Despite the over-riding stench of Anti-Microsoft sentiments apparent in this article, the author raises some interesting points.

Before hardware become as cheap as it is, programmers fine-tuned their code to use every bit efficiently. With the massive availability of resources, there's been a fairly massive amount of bloat in software. One of the prime offenders in this is Microsoft, whom the author argues is more concerned with features and options than with efficiency.

Not a new argument. What is, though, is that computer manufacturers in general are hitting a completely different kind of resource - electricity.

I pretty much love anything that argues for clean, efficient code, and this is a great argument.
posted by cCranium at 4:26 PM on September 24, 2000

Well, since I'm in the mood for a good rant, I'll take this out to the bleeding edge... The fault is US. The world has been in a state of blind infatuation regarding what we call computers for 30 years. Since the mid-1980's, business and industry have spent untold billions buying, upgrading and maintaining them. They are everywhere, on every desk, tasked with often inane, make-work processes, they are always crashing, munging data and being unreliable. They are credited with a huge, unmeasured and likely non-existent increase in productivity, while in the experience of the average joe, they are always causing a problem. At times I think that the late 20th century "computer" craze will ultimately be recognized as the greatest episode of mass mania ever. Its as though we never really stopped wishing we could be George Jetson or embark on the Enterprise. The "dot.com" frenzy is just a recent example of the concensual loss of rationality computers invoke in us. Ch00 think?
posted by quonsar at 4:38 PM on September 24, 2000

You wouldn't like what happened if everyone optimized for "clean, efficient code" -- 7 year development cycles, prices five times what they are, other side effects.

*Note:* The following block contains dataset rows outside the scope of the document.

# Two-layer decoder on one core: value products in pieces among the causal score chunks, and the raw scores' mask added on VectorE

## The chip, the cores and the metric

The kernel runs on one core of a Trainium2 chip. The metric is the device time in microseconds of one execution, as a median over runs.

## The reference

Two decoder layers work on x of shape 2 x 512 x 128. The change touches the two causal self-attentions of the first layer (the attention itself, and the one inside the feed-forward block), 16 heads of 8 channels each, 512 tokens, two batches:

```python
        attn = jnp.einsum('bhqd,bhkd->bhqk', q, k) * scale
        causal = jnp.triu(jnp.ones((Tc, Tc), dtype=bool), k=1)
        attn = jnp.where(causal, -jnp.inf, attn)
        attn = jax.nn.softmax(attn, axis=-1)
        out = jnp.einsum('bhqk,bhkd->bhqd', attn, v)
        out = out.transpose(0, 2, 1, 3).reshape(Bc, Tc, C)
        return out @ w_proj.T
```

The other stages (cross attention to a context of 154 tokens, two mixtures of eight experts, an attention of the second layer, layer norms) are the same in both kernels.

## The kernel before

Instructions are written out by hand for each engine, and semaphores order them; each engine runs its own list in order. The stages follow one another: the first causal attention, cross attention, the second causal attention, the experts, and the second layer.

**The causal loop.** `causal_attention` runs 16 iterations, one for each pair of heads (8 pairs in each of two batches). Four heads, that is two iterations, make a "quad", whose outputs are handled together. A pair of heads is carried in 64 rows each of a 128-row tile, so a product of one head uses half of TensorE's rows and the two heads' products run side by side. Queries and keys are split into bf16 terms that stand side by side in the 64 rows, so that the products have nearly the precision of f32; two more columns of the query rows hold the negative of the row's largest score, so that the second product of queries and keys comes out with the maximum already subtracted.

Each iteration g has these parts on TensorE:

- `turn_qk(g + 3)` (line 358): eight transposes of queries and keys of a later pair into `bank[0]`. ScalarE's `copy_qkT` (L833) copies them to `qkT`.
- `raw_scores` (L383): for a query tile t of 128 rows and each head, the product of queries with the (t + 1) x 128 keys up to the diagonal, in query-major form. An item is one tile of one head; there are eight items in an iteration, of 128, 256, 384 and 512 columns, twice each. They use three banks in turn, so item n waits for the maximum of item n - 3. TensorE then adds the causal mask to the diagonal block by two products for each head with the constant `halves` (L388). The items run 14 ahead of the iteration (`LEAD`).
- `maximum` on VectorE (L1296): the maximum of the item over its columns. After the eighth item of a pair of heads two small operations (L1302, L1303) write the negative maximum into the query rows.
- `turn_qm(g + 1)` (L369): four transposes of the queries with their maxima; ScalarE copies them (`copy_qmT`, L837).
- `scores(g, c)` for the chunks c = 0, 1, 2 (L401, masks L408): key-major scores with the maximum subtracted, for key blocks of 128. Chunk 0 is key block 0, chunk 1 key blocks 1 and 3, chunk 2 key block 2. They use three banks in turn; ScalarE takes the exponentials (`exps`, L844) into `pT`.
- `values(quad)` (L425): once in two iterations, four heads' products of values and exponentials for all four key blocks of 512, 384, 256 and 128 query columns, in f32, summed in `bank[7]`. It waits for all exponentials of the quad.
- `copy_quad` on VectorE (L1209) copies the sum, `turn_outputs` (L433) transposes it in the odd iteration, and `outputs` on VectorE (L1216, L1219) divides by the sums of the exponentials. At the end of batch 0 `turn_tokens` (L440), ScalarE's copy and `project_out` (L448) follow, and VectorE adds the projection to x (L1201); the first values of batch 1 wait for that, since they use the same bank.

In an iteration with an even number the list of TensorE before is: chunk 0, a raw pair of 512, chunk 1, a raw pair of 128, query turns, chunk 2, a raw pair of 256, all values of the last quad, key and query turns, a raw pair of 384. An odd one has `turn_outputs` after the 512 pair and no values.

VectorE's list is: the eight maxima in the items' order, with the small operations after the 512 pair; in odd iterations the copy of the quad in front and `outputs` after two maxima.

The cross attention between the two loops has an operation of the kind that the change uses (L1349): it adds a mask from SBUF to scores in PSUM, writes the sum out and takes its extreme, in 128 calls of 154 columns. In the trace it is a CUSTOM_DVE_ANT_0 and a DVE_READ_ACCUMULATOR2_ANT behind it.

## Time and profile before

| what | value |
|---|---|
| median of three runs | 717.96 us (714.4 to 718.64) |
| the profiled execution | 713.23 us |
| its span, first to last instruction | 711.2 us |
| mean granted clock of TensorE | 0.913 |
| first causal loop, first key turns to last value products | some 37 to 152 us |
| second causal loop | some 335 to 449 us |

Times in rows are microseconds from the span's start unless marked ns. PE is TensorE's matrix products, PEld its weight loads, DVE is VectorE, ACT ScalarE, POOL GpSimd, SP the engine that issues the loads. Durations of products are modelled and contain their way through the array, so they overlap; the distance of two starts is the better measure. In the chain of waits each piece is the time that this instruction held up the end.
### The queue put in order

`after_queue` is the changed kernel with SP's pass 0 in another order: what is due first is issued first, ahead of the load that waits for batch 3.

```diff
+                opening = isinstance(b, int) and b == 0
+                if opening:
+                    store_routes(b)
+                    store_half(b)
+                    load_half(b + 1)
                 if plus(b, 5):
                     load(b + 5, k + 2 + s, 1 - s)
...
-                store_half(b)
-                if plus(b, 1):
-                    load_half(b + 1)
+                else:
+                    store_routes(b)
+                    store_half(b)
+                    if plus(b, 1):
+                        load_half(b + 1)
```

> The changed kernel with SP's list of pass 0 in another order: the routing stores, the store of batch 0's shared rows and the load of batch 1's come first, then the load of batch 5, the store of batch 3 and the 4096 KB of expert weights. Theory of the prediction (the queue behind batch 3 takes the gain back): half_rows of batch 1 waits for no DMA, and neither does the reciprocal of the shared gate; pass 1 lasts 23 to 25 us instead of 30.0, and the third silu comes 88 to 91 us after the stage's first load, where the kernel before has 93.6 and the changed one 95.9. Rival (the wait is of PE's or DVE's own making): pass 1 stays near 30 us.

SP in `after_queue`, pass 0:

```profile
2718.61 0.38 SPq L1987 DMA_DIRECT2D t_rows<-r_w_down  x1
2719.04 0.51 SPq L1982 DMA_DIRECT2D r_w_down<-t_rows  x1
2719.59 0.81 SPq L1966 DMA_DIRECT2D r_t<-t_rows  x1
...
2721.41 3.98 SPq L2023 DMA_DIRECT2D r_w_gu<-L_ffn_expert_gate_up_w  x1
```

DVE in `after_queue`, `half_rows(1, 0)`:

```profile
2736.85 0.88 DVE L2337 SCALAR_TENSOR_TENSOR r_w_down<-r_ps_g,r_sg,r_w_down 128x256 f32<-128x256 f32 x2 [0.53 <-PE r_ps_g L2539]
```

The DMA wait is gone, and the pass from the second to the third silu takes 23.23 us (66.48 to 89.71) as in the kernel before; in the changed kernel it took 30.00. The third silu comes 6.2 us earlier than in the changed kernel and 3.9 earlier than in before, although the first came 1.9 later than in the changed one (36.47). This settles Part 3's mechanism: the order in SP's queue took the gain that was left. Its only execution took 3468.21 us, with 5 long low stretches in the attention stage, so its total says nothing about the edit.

The reason programmers have gotten sloppy and software has bloated is that programmers are getting more and more expensive and RAM is getting cheaper and cheaper. It simply makes more economic sense to use more memory and less programmer time.

I know all about this because I come from an industry where memory is dear and we do have to work to create "clean efficient code", and I know how much extra work we have to put into our code to make it fit. If you tried to develop standard commercial apps the same way, the result would take too long and cost too much. You can basically figure that "clean efficient code" costs about ten times as much per function to develop as "bloated sloppy code" and takes about five times as long.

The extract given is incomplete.